* **Material provided**

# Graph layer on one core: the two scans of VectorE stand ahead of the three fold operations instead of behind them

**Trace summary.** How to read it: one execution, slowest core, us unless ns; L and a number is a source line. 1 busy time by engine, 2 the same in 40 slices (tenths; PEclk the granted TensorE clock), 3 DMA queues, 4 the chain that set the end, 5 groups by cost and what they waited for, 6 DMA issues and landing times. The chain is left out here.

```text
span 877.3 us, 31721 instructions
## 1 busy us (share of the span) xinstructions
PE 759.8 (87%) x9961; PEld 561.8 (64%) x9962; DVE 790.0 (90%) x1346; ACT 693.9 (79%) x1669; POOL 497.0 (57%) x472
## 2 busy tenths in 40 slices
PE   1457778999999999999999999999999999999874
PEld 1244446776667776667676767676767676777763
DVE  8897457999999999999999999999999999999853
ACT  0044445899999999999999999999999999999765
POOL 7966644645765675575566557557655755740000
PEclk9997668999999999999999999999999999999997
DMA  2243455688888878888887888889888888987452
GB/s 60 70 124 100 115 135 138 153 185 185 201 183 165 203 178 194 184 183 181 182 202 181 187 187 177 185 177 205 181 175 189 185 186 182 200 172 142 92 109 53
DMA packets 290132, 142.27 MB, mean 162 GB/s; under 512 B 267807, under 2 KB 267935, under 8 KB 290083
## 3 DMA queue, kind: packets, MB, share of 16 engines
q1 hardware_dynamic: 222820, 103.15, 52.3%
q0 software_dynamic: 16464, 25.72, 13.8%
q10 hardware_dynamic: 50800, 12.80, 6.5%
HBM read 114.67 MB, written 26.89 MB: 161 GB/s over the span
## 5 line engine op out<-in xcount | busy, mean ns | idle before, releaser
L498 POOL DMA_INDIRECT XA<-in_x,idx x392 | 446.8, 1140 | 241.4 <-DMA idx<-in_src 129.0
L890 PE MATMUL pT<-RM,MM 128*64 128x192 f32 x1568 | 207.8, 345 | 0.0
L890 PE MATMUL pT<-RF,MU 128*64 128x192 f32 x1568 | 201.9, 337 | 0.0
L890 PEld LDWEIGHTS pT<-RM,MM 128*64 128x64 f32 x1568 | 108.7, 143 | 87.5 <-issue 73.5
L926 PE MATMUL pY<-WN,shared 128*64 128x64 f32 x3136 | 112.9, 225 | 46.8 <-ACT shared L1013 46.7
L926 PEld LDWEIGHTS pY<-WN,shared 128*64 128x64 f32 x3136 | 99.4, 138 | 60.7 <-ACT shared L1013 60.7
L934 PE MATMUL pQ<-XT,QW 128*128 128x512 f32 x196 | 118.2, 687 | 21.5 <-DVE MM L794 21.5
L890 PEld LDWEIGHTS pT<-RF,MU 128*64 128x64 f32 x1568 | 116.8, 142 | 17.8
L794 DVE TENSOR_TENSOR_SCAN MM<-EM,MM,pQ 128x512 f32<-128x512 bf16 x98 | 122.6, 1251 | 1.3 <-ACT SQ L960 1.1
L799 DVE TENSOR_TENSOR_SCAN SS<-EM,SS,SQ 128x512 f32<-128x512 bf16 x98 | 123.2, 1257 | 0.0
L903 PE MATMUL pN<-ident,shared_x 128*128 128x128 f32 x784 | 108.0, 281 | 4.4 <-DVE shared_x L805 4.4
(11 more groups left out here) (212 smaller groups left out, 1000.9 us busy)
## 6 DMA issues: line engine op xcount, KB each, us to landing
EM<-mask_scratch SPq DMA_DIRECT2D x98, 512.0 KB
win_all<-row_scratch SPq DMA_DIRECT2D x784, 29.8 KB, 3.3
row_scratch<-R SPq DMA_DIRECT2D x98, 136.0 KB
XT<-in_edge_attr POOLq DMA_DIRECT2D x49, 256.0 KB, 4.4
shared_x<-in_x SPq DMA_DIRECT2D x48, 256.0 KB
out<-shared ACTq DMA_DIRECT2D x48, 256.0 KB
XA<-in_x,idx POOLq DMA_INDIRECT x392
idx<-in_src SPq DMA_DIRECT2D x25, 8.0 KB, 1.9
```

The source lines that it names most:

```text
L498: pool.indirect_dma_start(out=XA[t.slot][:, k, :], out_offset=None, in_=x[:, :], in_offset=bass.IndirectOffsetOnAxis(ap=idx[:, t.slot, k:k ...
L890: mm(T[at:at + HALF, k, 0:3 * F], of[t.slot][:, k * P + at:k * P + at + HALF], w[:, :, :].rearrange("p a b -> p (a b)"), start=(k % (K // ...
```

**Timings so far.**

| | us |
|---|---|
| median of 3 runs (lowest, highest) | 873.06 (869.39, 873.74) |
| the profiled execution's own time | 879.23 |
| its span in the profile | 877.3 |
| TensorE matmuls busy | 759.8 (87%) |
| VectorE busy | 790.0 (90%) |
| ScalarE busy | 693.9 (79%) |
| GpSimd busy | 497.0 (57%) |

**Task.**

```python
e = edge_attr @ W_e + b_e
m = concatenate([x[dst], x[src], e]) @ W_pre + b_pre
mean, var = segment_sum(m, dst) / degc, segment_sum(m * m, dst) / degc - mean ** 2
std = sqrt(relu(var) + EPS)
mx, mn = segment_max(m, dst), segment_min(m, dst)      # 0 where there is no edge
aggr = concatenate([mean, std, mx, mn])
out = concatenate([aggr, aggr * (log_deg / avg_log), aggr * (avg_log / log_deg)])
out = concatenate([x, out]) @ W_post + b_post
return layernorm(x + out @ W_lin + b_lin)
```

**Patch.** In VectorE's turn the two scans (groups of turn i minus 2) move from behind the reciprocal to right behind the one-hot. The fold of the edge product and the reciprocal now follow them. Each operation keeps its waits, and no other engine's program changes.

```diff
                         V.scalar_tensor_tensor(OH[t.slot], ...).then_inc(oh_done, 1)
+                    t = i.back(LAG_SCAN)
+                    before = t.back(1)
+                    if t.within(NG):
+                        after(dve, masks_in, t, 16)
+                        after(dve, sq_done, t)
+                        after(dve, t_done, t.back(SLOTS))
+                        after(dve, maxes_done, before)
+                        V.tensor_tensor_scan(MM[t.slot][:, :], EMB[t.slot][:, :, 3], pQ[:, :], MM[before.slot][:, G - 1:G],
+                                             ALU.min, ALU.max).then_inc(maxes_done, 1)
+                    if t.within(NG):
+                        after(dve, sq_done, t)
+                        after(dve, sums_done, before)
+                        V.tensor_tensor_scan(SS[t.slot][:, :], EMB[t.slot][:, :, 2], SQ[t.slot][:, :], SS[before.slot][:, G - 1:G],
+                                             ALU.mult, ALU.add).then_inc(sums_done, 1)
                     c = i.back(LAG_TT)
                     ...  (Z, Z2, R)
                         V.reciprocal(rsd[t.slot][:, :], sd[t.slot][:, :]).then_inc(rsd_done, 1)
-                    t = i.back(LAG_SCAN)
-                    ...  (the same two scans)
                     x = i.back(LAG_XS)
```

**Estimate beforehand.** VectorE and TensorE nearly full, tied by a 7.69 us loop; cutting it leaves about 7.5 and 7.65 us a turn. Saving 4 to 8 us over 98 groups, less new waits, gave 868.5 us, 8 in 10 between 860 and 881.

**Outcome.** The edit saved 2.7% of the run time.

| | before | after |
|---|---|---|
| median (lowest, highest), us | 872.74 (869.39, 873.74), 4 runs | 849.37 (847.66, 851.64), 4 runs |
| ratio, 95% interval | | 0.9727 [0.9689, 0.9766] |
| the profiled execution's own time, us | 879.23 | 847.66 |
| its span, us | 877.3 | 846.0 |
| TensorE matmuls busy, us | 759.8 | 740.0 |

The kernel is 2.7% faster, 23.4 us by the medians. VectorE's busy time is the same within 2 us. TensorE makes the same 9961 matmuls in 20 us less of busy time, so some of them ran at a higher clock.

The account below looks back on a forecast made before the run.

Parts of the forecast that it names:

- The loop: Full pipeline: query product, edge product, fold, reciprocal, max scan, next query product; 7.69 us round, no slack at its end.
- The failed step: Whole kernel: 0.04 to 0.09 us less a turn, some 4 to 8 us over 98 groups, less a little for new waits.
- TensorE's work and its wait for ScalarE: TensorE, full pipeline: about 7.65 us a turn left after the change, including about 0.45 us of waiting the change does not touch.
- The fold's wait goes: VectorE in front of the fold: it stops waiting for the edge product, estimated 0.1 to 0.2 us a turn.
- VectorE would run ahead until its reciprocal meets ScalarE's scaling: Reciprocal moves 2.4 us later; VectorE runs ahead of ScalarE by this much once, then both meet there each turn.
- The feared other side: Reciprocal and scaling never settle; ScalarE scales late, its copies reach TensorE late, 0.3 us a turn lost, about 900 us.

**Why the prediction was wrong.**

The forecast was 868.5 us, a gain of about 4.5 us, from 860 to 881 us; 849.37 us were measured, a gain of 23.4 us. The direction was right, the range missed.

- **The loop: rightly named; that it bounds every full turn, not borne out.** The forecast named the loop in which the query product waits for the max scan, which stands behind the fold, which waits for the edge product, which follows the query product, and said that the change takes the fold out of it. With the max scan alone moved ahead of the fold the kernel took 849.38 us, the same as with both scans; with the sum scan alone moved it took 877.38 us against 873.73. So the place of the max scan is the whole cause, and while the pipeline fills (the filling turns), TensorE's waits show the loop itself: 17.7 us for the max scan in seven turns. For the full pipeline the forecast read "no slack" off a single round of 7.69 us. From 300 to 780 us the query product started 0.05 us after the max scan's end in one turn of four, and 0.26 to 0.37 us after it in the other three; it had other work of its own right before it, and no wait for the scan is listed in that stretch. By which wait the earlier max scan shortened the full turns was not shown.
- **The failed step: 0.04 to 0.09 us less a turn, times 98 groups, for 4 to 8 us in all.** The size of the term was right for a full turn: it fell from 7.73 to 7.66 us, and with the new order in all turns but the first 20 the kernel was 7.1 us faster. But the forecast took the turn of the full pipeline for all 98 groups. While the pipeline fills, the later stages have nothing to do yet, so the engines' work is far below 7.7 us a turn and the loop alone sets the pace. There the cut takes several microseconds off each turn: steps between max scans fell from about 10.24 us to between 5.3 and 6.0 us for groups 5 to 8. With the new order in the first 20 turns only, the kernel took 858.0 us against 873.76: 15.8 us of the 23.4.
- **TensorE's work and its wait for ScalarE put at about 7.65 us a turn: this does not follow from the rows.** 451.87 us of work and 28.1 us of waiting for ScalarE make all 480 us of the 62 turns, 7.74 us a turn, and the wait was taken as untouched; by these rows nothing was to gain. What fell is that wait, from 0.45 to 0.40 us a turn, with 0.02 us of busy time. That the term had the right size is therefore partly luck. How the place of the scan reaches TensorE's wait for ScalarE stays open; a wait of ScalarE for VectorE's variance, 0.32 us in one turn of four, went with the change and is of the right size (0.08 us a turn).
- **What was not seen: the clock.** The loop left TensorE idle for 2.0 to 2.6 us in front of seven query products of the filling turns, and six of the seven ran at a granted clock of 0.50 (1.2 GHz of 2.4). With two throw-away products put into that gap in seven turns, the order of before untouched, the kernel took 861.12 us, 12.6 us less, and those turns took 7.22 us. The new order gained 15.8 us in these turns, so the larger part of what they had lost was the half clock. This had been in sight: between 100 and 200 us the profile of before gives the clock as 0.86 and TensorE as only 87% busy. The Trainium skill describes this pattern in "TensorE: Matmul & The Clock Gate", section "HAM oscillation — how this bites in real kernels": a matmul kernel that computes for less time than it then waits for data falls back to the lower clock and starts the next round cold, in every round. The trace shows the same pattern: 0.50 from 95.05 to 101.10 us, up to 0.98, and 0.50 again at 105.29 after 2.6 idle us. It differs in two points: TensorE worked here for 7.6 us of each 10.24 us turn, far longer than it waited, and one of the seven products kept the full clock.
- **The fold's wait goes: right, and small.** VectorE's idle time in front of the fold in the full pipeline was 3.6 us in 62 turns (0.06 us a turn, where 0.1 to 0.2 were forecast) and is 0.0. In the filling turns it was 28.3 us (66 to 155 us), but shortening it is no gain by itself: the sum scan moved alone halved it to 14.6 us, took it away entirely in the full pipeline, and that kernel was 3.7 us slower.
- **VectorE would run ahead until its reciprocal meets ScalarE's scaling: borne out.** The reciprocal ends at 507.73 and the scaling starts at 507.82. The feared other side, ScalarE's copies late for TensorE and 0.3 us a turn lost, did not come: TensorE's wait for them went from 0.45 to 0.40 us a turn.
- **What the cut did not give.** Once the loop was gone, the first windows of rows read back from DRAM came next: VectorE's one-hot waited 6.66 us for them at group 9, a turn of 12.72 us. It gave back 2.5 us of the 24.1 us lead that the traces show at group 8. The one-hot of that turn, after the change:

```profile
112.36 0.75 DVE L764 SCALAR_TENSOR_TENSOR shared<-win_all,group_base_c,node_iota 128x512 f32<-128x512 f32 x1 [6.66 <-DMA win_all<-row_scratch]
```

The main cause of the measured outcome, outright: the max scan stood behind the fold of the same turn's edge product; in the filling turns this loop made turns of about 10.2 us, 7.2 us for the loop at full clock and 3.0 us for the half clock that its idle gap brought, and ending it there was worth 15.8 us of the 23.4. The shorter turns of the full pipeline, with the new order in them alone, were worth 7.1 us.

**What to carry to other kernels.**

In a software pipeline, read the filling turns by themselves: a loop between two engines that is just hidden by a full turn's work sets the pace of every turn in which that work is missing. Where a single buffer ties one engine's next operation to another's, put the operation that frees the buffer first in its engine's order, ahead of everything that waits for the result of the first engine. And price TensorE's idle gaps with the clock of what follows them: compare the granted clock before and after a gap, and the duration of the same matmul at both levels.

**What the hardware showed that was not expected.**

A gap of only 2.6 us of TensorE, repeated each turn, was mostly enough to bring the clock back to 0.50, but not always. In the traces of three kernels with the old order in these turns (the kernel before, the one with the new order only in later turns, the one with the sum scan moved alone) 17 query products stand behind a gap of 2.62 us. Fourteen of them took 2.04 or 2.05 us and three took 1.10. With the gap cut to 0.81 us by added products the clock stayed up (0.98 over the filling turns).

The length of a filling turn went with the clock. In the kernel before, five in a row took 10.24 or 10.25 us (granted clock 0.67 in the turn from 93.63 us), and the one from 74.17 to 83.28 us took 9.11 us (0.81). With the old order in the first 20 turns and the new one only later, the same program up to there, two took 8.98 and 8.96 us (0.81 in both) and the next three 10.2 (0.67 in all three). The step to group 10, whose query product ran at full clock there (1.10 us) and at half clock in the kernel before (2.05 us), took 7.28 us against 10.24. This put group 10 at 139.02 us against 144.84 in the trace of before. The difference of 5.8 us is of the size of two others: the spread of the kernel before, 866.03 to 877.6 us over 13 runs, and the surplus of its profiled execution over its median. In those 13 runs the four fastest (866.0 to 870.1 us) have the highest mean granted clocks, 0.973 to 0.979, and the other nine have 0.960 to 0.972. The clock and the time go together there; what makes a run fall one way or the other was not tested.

* **Exercise requirements**
Your answer should consist only of the lines above between the line holding "before | after |" and the line holding "The forecast was", inclusive, each transcribed exactly.

* **The completed task**
| | before | after |
|---|---|---|
| median (lowest, highest), us | 872.74 (869.39, 873.74), 4 runs | 849.37 (847.66, 851.64), 4 runs |
| ratio, 95% interval | | 0.9727 [0.9689, 0.9766] |
| the profiled execution's own time, us | 879.23 | 847.66 |
| its span, us | 877.3 | 846.0 |
| TensorE matmuls busy, us | 759.8 | 740.0 |

The kernel is 2.7% faster, 23.4 us by the medians. VectorE's busy time is the same within 2 us. TensorE makes the same 9961 matmuls in 20 us less of busy time, so some of them ran at a higher clock.

The account below looks back on a forecast made before the run.

Parts of the forecast that it names:

- The loop: Full pipeline: query product, edge product, fold, reciprocal, max scan, next query product; 7.69 us round, no slack at its end.
- The failed step: Whole kernel: 0.04 to 0.09 us less a turn, some 4 to 8 us over 98 groups, less a little for new waits.
- TensorE's work and its wait for ScalarE: TensorE, full pipeline: about 7.65 us a turn left after the change, including about 0.45 us of waiting the change does not touch.
- The fold's wait goes: VectorE in front of the fold: it stops waiting for the edge product, estimated 0.1 to 0.2 us a turn.
- VectorE would run ahead until its reciprocal meets ScalarE's scaling: Reciprocal moves 2.4 us later; VectorE runs ahead of ScalarE by this much once, then both meet there each turn.
- The feared other side: Reciprocal and scaling never settle; ScalarE scales late, its copies reach TensorE late, 0.3 us a turn lost, about 900 us.

**Why the prediction was wrong.**

The forecast was 868.5 us, a gain of about 4.5 us, from 860 to 881 us; 849.37 us were measured, a gain of 23.4 us. The direction was right, the range missed.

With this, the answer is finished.